• _Task requirements_: Transcribe the data exactly. Leave nothing out.

Entries taken from a collection:
((

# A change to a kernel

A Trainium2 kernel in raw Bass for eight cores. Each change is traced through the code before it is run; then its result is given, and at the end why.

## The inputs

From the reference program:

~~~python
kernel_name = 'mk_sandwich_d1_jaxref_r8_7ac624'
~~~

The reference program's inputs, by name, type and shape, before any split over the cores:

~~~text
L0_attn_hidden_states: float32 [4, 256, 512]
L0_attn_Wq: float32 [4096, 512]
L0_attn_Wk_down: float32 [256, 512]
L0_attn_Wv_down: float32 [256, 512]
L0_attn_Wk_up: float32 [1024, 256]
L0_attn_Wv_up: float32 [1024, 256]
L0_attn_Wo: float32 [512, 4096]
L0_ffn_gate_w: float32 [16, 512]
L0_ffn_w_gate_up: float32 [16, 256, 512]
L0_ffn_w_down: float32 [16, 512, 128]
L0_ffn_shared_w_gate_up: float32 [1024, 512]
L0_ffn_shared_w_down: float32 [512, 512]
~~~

))

• _Result for this task_:
# A change to a kernel

A Trainium2 kernel in raw Bass for eight cores. Each change is traced through the code before it is run; then its result is given, and at the end why.

## The inputs

From the reference program:

~~~python
kernel_name = 'mk_sandwich_d1_jaxref_r8_7ac624'
~~~

The reference program's inputs, by name, type and shape, before any split over the cores:

~~~text
L0_attn_hidden_states: float32 [4, 256, 512]
L0_attn_Wq: float32 [4096, 512]
L0_attn_Wk_down: float32 [256, 512]
L0_attn_Wv_down: float32 [256, 512]
L0_attn_Wk_up: float32 [1024, 256]
L0_attn_Wv_up: float32 [1024, 256]
L0_attn_Wo: float32 [512, 4096]
L0_ffn_gate_w: float32 [16, 512]
L0_ffn_w_gate_up: float32 [16, 256, 512]
L0_ffn_w_down: float32 [16, 512, 128]
L0_ffn_shared_w_gate_up: float32 [1024, 512]
L0_ffn_shared_w_down: float32 [512, 512]
~~~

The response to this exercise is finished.